▶ [WHAT NEEDS TO BE DONE]
Below are some entries. Copy each line that holds the string "rest".

═══ AVAILABLE RECORDS

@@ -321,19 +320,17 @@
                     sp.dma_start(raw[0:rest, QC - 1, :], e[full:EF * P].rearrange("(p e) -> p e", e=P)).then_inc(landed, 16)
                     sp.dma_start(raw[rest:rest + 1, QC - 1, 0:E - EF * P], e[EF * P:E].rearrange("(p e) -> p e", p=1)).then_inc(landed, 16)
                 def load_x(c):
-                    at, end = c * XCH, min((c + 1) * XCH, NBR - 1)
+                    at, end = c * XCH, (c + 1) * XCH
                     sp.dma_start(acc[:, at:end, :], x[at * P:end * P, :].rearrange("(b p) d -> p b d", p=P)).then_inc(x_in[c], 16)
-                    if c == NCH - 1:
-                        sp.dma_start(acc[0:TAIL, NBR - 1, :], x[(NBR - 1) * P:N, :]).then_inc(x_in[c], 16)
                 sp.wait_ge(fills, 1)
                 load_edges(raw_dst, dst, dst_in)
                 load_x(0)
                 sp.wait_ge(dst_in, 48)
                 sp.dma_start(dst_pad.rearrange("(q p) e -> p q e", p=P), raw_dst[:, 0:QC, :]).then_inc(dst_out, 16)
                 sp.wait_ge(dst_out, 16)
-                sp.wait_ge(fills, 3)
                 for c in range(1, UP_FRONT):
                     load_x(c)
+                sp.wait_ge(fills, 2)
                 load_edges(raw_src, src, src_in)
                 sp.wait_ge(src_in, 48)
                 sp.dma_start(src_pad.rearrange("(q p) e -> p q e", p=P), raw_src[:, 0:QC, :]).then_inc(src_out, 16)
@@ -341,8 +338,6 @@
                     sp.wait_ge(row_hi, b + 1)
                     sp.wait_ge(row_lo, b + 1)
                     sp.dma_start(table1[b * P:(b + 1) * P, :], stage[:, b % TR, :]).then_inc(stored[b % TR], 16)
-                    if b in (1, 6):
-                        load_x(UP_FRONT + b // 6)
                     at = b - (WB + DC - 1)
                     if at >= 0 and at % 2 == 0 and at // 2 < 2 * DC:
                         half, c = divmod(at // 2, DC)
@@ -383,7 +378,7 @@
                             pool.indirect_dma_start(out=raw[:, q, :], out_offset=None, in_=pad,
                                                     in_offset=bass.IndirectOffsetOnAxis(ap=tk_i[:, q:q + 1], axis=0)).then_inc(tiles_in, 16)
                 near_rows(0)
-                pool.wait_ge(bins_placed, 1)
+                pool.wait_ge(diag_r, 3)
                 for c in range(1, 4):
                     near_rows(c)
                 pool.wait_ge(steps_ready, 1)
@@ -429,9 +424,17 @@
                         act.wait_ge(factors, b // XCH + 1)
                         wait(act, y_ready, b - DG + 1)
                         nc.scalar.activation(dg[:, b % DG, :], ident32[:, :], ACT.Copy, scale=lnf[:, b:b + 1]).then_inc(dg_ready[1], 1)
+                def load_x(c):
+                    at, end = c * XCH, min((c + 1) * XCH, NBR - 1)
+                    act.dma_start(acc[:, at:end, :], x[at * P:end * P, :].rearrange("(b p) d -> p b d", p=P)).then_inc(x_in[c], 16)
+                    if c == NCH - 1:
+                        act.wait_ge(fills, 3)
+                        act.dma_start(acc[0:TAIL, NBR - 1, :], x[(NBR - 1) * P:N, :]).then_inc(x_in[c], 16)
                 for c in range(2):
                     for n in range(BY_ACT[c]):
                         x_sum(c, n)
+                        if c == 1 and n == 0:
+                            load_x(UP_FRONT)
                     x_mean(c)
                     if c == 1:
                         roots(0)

══════

▶ [EXERCISE RESULT]
                     sp.dma_start(raw[0:rest, QC - 1, :], e[full:EF * P].rearrange("(p e) -> p e", e=P)).then_inc(landed, 16)
                     sp.dma_start(raw[rest:rest + 1, QC - 1, 0:E - EF * P], e[EF * P:E].rearrange("(p e) -> p e", p=1)).then_inc(landed, 16)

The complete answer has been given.